/Active-Learning-in-Text-classification

A Small Proof of concepts to illustrate Active learning in Text classification usecases

Primary LanguagePython

Active-Learning-in-Text-classification

Documentation: Active learning

To Achieve Active learning in Text classification usecases ,Both the Transformers (Representation of the text ) and classifiers built upon the Representations should Learn actively ,i.e able to update itself with new data

Text classification consists of two stages :

  • Representation learning
  • Classifiers To make the classifiers learn actively we need to introduce active learning in above two stages .
  • Representation learning :

    • In this stage of the Text classification ,Text are cleaned ,normalized ,and converted into numerical value(Tensors).
    • Commonly used transformers are TFIDF ,word2vec,Doc2vec (paragraph vectors).
    • With this transformers :TFIDF won't support active learning mechanisms since this is Count based feature transformer.
    • We can learn actively by using word2vec ,doc2vec ,or using latest state of art methodologies introduced recently in the NLP space such as ULMFIT ,ELMO,BERT etc
    • We also need a strategy to update the Vocabulary lookup as well (i.e one to one mapping between the word and numeric value)
  • Classifiers:

    • Using continous learners such as Linear models with optimizers,Neural Networks adopts the new data on the fly.
    • While using Tree based models, are difficult to train actively (RandomForest ,Gradient boosting etc)

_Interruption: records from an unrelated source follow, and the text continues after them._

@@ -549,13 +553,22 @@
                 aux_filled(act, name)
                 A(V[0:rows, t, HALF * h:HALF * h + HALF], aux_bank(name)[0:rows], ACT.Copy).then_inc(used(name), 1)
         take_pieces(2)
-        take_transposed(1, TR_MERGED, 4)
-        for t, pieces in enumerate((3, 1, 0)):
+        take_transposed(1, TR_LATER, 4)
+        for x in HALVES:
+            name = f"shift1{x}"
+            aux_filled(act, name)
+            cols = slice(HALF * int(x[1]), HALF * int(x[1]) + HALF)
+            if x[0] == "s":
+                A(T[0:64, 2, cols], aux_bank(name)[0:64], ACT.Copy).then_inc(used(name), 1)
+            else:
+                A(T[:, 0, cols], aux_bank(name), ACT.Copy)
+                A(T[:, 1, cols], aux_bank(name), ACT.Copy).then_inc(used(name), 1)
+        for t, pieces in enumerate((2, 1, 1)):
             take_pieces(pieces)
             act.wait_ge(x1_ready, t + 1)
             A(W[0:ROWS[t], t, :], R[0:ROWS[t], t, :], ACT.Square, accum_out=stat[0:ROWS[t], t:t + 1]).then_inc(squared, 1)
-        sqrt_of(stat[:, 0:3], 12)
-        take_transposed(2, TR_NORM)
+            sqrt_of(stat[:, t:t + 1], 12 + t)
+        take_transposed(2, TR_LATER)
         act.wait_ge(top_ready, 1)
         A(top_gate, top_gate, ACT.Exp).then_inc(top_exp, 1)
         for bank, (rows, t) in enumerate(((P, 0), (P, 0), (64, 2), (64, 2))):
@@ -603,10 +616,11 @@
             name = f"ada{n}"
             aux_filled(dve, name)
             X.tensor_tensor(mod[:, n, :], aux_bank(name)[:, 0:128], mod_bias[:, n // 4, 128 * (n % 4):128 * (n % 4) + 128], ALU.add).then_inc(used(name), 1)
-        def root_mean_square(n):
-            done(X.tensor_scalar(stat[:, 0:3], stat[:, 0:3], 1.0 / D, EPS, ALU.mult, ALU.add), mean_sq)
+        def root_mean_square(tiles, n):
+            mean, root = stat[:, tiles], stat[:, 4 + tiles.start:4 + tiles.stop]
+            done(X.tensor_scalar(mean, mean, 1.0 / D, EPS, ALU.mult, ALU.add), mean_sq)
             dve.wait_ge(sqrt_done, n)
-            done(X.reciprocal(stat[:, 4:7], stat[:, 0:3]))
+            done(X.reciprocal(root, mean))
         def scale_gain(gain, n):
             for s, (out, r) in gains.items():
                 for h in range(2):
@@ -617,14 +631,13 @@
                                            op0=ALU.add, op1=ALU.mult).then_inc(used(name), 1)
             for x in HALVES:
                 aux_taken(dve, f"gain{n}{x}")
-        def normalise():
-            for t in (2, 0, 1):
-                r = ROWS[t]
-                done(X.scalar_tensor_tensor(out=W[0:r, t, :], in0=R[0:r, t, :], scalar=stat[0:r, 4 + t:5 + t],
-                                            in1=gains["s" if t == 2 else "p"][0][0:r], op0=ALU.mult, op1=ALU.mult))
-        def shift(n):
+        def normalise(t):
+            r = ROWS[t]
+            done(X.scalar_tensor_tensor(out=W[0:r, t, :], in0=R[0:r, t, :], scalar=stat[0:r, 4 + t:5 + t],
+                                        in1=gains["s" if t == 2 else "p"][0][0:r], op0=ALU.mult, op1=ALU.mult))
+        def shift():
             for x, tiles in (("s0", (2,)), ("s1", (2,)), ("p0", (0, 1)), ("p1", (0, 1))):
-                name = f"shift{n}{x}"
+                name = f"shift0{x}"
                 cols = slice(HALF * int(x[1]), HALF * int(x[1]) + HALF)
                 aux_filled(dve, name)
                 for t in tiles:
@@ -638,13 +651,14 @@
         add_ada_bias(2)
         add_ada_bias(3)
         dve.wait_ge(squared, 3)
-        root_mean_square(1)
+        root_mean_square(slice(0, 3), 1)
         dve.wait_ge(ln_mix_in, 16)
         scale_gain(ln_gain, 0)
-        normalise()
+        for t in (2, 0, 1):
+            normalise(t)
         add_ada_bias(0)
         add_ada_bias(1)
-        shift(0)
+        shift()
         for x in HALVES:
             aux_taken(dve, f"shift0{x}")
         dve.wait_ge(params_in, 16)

Active learning in this Repository -Implementation details:

  • Similarity method

  • Custom classifier (which supports adding Extra class on the fly)

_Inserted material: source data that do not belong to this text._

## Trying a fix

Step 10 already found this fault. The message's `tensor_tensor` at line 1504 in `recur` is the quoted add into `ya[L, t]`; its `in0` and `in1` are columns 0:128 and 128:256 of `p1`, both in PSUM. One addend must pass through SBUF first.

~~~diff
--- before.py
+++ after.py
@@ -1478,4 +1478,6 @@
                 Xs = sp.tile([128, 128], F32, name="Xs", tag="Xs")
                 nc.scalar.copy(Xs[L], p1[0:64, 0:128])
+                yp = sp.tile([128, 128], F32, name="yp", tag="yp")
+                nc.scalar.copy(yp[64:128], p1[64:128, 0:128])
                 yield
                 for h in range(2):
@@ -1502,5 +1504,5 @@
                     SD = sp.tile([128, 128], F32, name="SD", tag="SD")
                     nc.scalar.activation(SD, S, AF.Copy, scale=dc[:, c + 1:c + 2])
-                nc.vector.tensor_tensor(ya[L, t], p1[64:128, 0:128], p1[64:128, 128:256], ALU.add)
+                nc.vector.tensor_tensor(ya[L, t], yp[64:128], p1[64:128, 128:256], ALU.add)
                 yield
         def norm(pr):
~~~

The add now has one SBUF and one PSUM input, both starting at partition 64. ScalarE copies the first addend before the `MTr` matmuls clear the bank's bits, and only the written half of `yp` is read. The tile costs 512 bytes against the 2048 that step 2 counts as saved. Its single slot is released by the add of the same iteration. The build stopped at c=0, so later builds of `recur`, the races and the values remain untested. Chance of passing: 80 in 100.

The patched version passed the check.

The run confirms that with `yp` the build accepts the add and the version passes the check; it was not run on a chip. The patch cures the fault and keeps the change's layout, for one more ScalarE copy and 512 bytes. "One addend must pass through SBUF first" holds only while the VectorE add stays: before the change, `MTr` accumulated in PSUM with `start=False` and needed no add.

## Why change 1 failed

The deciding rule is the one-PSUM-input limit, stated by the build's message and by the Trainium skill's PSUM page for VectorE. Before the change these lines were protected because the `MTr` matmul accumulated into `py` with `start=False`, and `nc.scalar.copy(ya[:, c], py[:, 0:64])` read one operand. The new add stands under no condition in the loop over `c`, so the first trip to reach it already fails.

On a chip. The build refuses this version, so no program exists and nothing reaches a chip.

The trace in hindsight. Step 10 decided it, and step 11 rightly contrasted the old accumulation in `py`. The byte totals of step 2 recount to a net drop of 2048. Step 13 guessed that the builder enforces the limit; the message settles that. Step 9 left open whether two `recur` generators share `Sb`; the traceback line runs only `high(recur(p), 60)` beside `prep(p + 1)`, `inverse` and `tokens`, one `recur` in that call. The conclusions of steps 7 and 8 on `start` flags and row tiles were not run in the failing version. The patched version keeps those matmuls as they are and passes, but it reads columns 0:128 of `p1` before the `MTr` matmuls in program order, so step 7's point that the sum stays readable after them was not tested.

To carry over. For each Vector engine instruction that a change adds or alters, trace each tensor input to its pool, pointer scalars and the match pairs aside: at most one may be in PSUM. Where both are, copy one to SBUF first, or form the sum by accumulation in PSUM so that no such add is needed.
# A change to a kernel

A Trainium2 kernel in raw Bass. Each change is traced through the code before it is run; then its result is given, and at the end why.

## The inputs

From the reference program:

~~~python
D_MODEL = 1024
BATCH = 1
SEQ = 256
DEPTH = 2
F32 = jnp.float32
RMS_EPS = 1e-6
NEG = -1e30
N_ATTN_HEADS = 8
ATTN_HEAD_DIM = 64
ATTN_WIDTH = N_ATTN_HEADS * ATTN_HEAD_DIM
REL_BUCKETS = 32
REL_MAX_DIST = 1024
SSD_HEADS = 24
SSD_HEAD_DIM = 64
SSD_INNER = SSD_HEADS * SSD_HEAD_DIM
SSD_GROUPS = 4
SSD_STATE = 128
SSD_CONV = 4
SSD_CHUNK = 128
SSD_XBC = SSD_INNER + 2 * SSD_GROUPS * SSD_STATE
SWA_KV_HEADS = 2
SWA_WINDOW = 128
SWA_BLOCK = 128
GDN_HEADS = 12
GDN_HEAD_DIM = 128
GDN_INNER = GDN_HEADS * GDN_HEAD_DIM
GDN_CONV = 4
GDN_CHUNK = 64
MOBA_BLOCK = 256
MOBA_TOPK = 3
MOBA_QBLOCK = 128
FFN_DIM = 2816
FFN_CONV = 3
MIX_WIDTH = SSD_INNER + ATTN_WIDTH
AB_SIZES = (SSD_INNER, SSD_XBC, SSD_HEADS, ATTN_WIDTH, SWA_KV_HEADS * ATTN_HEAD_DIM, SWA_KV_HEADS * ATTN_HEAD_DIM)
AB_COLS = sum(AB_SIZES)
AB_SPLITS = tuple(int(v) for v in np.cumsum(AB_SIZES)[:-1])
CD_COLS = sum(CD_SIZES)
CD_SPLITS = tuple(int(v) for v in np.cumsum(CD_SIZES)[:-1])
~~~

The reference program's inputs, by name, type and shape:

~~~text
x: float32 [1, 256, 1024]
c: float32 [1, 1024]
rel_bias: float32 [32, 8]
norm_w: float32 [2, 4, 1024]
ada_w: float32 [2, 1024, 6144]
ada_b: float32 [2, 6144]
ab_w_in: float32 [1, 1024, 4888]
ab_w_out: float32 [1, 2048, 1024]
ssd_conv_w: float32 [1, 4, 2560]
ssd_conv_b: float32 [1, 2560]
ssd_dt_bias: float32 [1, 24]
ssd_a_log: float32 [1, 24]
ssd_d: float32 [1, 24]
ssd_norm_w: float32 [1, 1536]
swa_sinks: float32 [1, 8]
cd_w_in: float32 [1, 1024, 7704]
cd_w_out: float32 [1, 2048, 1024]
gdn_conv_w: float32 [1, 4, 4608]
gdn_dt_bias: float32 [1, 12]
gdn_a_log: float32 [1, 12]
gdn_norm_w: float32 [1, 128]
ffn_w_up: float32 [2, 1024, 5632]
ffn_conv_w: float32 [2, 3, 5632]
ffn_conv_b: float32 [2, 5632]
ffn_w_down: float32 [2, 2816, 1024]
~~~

  • Explanation for the classification results using *LIME

This Repository consists of Dashboard made up of Dash & plotly for user Annotation, which is used to train the learning algorithm actively.

Steps taken to convert Unlabeled text data to labeled data in this demo are :

  • Load the Text data
  • Enter the sentence from the loaded text file
  • By using Similarity methods such as Cosine similarity , the system shows Similar text contents to the user .(Unsupervised)
  • Human Annotator (Oracle) needs to annotate the class label for this similar text contents which will be saved and learned on the fly
  • Custom Classifier (here KNN written from scratch) are used to learn the class label to Text content mapping . (KNN are used here because of its flexibility to add New class to already trained model) For example : if you train a classifier with two class,then if you have a new data for Third class, no need to train the model from scratch, just add the class to the lookup table in KNN classifier,Since KNN is distance or similarity based approach it chooses the relevant class based on the nearest neigbhours .

Dashboard Interfaces:

Loading the Dataset (Twitter tweets)

Dataset loading interface

Similarity Methods to get relevant Tweets in the dataset

similar tweets

Prepare Training dataset

prepare training data

Training Data Overview

view the training data

Training Interface

train

RoadMap:

  • Try Different state of Art transformers such as ULMFIT (which is trained on entire Wikipedia ),ELMO ,BERT.
  • Try Neural Network based Approach to add New Class to the already trained model .
  • Integerate with Shap Interpretation as well to explain the Predictions to the User.